L. Gordon Flake, a Korea specialist with the Mansfield Foundation, said there is no expectation that Beijing should cut off relations with the ally for which it sent 3 million soldiers to fight during the Korean War. But he argues that Chinese backing for North Korean adventurism should not be unconditional.
“It is not just that China is turning a blind eye to what North Korea is doing, they are enabling North Korea,” Flake said. “China’s overt support for North Korea is blunting the effectiveness of diplomatic measures to curb their behavior.” [L.A. Times, Barbara Demick]
South Korea’s tone toward North Korea has changed beyond all recognition. The indulgence of the Sunshine Era is gone. Its new Defense Minister has now threatened to bomb North Korea so many times, and in language that sounds so, well, North Korean, that I’m almost starting to actually believe him:
“Fellow soldiers, as JCS chairman, I will completely crush the enemy with combined forces in coordination with the United States,” Gen. Han Min-koo, chairman of the Joint Chiefs of Staff (JCS), told the marines stationed on Yeonpyeong island, according to a statement released by the JCS. [Yonhap]
South Korea will swiftly and strongly respond with force until North Korea surrenders if the communist state launches another assault, the South’s new defence minister said. [….]
“Our enemies will keep trying to attack our weak spots and plot new forms of provocation. We must make them realise how steep a price they would have to pay for their provocations.” On Friday, the new defence minister said South Korea would hit back with air strikes at the North and “punish the attacker thoroughly” should the regime attack the South again. [AFP]
Why am I reminded of the first few minutes of this? (Some rough language here.)
Note that Mullen’s comments suggest that if there’s a response, it will be the South dropping the bombs and the Americans hanging back … and that’s good:
Asked about South Korea’s vows of using fighter jets to bomb North Korea in case of a future attack, Mullen replied, “South Korea is a sovereign nation that has every right to protect its people in order to effectively carry out that responsibility.”

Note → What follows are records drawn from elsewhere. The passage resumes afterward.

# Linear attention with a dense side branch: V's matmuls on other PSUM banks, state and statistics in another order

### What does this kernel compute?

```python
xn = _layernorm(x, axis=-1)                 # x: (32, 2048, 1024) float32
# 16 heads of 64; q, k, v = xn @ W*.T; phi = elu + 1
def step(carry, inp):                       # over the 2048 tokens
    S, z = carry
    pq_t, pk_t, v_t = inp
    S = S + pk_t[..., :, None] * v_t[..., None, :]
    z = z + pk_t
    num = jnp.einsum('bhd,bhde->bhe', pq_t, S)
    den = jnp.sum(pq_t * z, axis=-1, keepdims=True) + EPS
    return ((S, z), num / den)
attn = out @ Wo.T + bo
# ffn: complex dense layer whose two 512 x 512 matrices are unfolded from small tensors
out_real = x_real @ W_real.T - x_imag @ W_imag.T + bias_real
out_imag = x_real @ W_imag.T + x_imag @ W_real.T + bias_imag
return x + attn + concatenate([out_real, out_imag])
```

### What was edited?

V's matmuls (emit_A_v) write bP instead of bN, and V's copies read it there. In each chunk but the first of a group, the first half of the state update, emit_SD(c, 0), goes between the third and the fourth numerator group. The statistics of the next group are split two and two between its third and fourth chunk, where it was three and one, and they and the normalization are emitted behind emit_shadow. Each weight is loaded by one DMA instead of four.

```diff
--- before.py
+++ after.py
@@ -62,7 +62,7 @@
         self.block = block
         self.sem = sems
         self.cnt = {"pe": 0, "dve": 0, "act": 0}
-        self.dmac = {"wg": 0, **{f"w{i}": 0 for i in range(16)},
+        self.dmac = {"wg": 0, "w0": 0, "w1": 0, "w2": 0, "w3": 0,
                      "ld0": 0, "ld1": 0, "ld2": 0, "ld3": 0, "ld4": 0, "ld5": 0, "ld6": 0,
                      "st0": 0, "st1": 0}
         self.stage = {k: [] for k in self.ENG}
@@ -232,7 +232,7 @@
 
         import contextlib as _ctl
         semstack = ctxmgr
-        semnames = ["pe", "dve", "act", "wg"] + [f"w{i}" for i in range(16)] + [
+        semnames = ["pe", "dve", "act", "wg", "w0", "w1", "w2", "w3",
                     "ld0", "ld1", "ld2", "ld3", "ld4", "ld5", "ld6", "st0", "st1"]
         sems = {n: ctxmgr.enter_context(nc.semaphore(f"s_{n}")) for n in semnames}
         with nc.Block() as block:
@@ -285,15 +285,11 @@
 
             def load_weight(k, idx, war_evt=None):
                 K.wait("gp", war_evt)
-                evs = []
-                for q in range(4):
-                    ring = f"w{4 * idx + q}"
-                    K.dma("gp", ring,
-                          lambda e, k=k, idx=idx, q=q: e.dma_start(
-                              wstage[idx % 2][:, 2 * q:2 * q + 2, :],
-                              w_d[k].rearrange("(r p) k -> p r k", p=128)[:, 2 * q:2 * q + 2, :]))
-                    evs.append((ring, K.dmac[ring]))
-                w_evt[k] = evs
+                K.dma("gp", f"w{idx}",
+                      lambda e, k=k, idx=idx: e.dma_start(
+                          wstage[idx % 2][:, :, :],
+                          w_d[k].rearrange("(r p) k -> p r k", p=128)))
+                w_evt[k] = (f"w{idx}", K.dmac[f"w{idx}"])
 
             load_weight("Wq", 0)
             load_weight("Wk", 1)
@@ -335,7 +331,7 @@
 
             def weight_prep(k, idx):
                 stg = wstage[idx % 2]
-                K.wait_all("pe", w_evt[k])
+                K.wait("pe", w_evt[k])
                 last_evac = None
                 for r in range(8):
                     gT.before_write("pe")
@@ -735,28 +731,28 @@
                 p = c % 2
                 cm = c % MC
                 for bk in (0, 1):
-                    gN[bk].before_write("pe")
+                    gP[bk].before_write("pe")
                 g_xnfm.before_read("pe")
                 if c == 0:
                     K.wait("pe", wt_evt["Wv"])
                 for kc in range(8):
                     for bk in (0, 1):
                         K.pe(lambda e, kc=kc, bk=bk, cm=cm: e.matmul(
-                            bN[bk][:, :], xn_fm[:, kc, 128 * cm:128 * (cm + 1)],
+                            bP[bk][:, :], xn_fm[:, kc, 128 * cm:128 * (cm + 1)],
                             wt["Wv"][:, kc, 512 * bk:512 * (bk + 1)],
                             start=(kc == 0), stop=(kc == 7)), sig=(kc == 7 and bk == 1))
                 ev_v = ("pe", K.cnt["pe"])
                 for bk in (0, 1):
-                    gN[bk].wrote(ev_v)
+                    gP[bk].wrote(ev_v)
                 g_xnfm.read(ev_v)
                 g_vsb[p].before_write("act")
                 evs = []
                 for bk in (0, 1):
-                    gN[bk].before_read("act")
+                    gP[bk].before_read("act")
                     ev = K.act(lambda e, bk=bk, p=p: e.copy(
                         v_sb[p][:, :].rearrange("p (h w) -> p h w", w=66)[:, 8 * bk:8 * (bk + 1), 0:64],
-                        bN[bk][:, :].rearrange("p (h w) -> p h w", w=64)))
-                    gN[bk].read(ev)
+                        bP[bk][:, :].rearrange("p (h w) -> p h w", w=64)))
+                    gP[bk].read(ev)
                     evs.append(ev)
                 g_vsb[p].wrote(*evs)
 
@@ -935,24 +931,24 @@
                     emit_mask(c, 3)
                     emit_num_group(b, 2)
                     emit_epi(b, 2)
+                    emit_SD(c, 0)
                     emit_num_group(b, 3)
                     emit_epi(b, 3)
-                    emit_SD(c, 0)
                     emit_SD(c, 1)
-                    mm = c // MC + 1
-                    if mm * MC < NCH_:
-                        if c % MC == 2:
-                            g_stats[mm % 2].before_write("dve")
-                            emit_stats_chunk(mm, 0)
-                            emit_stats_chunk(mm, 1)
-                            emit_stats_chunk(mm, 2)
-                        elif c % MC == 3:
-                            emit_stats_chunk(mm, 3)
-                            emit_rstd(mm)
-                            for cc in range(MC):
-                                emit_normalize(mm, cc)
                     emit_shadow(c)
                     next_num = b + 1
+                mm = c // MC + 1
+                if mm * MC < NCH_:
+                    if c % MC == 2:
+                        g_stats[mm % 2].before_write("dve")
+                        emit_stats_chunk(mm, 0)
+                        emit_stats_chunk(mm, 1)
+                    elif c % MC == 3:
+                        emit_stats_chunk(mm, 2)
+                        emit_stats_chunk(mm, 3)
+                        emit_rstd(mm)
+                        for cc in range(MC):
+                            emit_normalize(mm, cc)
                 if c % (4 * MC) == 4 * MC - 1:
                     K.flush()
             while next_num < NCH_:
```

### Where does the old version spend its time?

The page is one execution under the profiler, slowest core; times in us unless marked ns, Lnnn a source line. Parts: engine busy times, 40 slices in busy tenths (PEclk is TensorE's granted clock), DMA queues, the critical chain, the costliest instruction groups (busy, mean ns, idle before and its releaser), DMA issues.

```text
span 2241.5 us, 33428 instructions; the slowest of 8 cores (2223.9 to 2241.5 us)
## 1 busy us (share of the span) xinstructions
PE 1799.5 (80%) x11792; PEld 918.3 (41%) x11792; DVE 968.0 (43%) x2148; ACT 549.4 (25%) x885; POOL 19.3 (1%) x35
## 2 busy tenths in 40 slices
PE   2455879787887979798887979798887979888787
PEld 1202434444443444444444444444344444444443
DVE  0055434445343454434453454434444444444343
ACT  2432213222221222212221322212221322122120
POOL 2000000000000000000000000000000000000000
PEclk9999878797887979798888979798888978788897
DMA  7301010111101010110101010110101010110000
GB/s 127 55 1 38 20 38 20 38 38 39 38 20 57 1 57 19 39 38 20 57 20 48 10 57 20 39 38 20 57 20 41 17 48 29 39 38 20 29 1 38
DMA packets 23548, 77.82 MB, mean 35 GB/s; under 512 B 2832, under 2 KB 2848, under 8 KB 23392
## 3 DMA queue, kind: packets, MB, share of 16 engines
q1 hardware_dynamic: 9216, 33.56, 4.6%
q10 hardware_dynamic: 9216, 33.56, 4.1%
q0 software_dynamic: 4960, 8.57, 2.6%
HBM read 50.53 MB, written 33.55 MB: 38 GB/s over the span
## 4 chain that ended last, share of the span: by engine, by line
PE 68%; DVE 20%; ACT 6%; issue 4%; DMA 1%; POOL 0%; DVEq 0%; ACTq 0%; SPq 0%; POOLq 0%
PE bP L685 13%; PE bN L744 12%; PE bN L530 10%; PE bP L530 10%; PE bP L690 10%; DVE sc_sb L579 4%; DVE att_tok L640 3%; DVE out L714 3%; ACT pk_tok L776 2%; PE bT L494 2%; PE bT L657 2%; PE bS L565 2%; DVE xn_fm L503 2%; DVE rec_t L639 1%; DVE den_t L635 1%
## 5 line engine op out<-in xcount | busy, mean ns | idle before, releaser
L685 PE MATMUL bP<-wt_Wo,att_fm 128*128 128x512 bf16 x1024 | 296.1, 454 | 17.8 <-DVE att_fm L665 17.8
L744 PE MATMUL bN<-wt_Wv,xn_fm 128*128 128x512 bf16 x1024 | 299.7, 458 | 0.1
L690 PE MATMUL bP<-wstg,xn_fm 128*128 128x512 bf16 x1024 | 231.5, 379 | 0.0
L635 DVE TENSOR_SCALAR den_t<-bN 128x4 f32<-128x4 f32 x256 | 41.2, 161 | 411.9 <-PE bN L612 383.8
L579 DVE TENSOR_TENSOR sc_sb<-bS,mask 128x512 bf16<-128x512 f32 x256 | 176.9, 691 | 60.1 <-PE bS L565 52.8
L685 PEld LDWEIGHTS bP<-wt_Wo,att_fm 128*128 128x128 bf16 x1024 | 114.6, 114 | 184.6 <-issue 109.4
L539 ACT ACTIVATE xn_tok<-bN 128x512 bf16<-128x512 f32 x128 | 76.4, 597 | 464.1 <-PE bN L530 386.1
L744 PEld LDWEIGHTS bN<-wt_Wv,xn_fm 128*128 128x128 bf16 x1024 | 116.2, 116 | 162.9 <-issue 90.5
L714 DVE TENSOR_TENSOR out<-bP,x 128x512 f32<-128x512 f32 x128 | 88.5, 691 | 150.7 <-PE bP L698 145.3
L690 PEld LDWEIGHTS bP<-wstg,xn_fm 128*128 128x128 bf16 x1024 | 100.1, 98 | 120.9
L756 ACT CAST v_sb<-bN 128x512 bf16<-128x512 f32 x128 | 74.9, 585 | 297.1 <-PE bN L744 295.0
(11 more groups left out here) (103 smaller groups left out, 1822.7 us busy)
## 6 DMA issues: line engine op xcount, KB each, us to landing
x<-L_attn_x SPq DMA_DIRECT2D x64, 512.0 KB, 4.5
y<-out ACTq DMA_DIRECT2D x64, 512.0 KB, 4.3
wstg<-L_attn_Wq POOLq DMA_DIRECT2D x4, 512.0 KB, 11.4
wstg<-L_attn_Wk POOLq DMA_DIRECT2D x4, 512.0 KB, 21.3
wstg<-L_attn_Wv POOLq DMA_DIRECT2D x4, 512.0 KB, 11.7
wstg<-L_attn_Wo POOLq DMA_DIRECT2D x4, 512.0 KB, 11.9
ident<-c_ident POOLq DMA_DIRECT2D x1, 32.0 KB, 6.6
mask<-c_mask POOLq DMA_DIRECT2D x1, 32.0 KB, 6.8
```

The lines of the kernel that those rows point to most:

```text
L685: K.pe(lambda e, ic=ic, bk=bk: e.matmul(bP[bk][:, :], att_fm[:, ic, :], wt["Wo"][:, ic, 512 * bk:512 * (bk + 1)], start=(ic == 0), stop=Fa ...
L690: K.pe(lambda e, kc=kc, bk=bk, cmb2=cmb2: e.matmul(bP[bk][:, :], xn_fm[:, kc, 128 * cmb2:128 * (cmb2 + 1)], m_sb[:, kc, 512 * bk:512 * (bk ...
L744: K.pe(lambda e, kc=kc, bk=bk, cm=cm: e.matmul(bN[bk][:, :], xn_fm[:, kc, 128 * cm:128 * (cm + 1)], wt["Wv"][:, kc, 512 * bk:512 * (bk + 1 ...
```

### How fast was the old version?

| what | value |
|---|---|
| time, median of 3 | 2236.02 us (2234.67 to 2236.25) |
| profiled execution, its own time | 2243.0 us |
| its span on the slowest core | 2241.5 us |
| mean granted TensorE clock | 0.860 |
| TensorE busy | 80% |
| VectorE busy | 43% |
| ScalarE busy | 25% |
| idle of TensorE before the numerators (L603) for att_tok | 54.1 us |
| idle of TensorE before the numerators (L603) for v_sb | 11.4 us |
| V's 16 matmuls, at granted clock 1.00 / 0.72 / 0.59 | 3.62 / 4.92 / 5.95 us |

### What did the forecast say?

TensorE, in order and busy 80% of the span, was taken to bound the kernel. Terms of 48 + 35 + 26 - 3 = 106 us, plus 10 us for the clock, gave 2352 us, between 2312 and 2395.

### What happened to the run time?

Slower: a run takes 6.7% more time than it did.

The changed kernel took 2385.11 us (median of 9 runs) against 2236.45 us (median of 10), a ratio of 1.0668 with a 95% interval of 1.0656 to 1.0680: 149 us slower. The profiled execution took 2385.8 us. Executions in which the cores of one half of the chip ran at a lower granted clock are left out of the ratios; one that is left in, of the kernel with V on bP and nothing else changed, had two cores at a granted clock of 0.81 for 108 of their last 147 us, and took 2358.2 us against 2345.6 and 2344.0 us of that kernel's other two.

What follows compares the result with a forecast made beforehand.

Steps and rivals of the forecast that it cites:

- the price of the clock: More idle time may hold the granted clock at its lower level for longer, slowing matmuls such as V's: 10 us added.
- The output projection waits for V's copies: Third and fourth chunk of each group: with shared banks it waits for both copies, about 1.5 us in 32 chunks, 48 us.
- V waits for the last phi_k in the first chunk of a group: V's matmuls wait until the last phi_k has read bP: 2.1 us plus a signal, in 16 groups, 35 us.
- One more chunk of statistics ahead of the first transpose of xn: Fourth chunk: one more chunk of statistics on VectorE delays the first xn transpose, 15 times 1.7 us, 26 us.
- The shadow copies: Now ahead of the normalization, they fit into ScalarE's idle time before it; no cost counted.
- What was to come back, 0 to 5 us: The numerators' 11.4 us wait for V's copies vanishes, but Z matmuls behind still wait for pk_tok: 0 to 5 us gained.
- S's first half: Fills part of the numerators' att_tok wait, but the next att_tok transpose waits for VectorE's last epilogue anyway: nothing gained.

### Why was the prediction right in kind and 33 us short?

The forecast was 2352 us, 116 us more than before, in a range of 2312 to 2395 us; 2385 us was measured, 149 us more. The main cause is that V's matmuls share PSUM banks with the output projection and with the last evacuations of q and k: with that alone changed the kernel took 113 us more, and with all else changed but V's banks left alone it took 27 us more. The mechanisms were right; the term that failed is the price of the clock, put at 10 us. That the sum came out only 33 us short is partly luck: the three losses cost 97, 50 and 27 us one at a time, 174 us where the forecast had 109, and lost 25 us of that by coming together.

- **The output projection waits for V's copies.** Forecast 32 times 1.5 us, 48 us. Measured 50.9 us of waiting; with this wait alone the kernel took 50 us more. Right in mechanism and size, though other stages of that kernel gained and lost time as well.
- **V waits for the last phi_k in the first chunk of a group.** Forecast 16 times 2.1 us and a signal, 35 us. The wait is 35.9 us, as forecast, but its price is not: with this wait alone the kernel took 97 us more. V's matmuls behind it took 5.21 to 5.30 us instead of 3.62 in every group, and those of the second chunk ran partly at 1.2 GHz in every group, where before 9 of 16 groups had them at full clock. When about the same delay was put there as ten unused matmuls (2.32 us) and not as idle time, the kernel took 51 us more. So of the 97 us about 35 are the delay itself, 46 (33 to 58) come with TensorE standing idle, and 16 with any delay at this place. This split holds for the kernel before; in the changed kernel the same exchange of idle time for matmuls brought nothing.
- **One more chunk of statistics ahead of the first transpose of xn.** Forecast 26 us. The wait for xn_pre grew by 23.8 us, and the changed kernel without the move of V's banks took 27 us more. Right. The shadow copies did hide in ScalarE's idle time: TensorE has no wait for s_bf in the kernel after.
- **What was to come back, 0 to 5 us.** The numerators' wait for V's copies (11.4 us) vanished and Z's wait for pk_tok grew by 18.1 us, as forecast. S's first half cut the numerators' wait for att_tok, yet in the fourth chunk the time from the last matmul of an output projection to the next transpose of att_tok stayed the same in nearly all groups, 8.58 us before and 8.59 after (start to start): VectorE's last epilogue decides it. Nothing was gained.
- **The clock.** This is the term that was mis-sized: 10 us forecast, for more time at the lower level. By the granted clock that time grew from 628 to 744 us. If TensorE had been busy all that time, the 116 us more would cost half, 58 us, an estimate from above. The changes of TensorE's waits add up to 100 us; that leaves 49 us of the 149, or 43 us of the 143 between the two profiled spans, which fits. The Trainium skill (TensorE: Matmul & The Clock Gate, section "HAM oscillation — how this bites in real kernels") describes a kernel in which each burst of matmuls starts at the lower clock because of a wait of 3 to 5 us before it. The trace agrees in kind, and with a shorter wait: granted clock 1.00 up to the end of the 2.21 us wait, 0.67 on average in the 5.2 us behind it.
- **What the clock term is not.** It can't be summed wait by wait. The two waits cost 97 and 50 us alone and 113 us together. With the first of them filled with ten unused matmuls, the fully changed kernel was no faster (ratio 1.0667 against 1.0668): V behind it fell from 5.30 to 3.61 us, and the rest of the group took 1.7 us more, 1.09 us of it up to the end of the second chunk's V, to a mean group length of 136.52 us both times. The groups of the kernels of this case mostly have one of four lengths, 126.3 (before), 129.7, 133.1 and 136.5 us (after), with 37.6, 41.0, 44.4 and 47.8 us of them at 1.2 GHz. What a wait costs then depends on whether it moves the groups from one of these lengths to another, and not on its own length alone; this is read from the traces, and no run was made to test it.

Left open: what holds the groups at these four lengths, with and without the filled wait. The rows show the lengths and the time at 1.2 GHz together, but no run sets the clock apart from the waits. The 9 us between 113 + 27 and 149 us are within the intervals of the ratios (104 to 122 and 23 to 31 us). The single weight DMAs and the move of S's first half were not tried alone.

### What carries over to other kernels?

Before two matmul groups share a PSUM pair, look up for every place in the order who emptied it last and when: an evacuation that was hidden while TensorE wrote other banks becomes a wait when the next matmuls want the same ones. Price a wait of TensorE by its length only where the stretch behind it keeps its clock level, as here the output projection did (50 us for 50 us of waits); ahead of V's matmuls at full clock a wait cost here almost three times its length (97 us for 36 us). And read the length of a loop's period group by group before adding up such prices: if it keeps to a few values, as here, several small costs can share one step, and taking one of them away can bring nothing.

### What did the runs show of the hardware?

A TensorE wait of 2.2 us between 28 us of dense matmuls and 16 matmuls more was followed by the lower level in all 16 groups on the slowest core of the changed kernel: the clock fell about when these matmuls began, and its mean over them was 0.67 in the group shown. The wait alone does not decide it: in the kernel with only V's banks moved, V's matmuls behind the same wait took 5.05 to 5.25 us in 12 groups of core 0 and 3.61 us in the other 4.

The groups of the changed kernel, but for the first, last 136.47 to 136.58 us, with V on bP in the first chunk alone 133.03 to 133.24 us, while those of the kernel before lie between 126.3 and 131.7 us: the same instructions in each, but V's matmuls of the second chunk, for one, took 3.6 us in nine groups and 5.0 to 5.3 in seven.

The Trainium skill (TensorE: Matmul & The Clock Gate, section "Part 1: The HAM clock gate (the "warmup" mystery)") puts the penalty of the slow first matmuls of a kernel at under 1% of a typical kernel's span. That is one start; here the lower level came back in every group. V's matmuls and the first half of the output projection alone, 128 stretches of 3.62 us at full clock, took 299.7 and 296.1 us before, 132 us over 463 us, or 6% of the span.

South Korea “also has the right to choose the method which they respond,” Mullen said. [Yonhap]
A very important point to remember here is that North Korea’s sinking of the Cheonan and shelling of Yeonpyeong both happened around a key lifeline of South Korean commerce. Much of the shipping traffic to the Port of Incheon sails through the waters nearby, and most of its air traffic passes close to North Korea on its way to Incheon International Airport, or in the case of domestic flights, to Kimpo Airport. The South Koreans are right that their vital interests are at stake. I’d just rather they found other, smarter, asymmetric ways to strike at the heart of the North Korean problem.
For China, however, these policy shifts are big, and they could be important setbacks for its campaign to become Asia’s dominant power, and a recognized world power. For all the talk of China’s smooth realpolitik and gift for taking the long view, its recent behavior certainly has been emotional, unsteady, and short-sighted.